Extracted data entries:

____

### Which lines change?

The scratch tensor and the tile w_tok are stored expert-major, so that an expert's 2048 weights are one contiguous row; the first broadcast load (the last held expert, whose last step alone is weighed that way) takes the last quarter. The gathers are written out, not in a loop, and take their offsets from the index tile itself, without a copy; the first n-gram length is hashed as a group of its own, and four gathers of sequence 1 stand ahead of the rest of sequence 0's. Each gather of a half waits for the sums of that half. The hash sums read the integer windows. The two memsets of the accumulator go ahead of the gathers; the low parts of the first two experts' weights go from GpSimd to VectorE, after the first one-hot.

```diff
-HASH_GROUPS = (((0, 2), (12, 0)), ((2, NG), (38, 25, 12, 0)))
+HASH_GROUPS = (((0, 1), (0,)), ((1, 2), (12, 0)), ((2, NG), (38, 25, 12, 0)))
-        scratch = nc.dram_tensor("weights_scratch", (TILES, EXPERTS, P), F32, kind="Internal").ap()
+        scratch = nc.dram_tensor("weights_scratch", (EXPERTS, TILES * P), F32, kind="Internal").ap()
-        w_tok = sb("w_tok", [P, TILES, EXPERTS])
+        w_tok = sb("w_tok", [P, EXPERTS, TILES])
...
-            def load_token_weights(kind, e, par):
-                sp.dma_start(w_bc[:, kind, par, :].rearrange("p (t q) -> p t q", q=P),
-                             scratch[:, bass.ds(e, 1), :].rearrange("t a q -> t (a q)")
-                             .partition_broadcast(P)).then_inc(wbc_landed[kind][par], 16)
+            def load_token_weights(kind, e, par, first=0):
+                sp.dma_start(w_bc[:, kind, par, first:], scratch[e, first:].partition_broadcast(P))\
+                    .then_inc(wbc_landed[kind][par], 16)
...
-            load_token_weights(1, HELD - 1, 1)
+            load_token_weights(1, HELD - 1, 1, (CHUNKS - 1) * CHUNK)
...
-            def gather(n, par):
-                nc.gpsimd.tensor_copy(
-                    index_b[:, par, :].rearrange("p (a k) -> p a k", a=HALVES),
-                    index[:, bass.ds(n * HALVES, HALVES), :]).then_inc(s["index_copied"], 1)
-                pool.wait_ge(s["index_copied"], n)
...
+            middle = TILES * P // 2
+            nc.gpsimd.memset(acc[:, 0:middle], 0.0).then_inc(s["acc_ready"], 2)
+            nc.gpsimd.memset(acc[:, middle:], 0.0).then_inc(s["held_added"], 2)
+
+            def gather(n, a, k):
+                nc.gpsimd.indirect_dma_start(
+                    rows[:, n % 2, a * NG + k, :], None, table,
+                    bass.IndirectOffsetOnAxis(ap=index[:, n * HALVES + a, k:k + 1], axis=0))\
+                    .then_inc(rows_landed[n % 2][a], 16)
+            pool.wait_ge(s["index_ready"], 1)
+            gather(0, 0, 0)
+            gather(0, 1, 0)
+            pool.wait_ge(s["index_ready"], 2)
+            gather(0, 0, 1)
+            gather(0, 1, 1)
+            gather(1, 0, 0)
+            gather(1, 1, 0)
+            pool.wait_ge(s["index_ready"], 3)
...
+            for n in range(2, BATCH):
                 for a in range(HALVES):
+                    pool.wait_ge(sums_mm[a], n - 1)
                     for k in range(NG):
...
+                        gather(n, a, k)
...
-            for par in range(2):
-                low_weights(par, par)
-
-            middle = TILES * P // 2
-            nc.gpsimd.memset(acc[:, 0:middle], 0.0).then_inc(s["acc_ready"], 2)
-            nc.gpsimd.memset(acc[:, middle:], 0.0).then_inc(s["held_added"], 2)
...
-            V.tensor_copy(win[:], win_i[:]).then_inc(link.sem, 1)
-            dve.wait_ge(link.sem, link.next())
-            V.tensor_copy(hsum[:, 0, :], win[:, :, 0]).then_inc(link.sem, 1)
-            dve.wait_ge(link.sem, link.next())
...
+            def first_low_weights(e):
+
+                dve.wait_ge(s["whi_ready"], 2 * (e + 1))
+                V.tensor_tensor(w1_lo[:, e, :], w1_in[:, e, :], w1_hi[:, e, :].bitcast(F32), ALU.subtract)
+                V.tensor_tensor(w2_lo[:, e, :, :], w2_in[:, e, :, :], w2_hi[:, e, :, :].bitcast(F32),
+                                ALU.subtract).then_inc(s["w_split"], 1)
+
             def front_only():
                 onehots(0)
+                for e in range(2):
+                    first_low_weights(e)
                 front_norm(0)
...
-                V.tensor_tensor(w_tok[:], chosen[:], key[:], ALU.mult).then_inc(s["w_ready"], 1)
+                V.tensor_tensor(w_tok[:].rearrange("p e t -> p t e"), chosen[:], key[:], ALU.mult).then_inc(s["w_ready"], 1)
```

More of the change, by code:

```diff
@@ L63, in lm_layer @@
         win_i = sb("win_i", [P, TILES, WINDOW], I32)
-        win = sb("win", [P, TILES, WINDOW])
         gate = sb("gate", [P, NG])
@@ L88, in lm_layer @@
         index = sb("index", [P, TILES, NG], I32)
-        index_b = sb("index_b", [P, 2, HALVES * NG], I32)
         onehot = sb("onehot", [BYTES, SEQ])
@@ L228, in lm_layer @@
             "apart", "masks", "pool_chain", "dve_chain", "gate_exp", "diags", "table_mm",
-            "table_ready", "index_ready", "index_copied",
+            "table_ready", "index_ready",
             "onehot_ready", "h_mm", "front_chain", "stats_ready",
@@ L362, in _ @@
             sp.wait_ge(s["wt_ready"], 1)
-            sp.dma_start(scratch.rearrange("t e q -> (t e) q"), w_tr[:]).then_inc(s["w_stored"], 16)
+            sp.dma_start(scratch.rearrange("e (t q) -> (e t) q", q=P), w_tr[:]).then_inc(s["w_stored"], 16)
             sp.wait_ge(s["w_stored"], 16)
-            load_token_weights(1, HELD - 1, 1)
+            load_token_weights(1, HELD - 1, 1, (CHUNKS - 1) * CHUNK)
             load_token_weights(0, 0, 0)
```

____

** What you should do **
For each line above that holds the string "change", provide a copy of that line.

** Written solution **
### Which lines change?
More of the change, by code:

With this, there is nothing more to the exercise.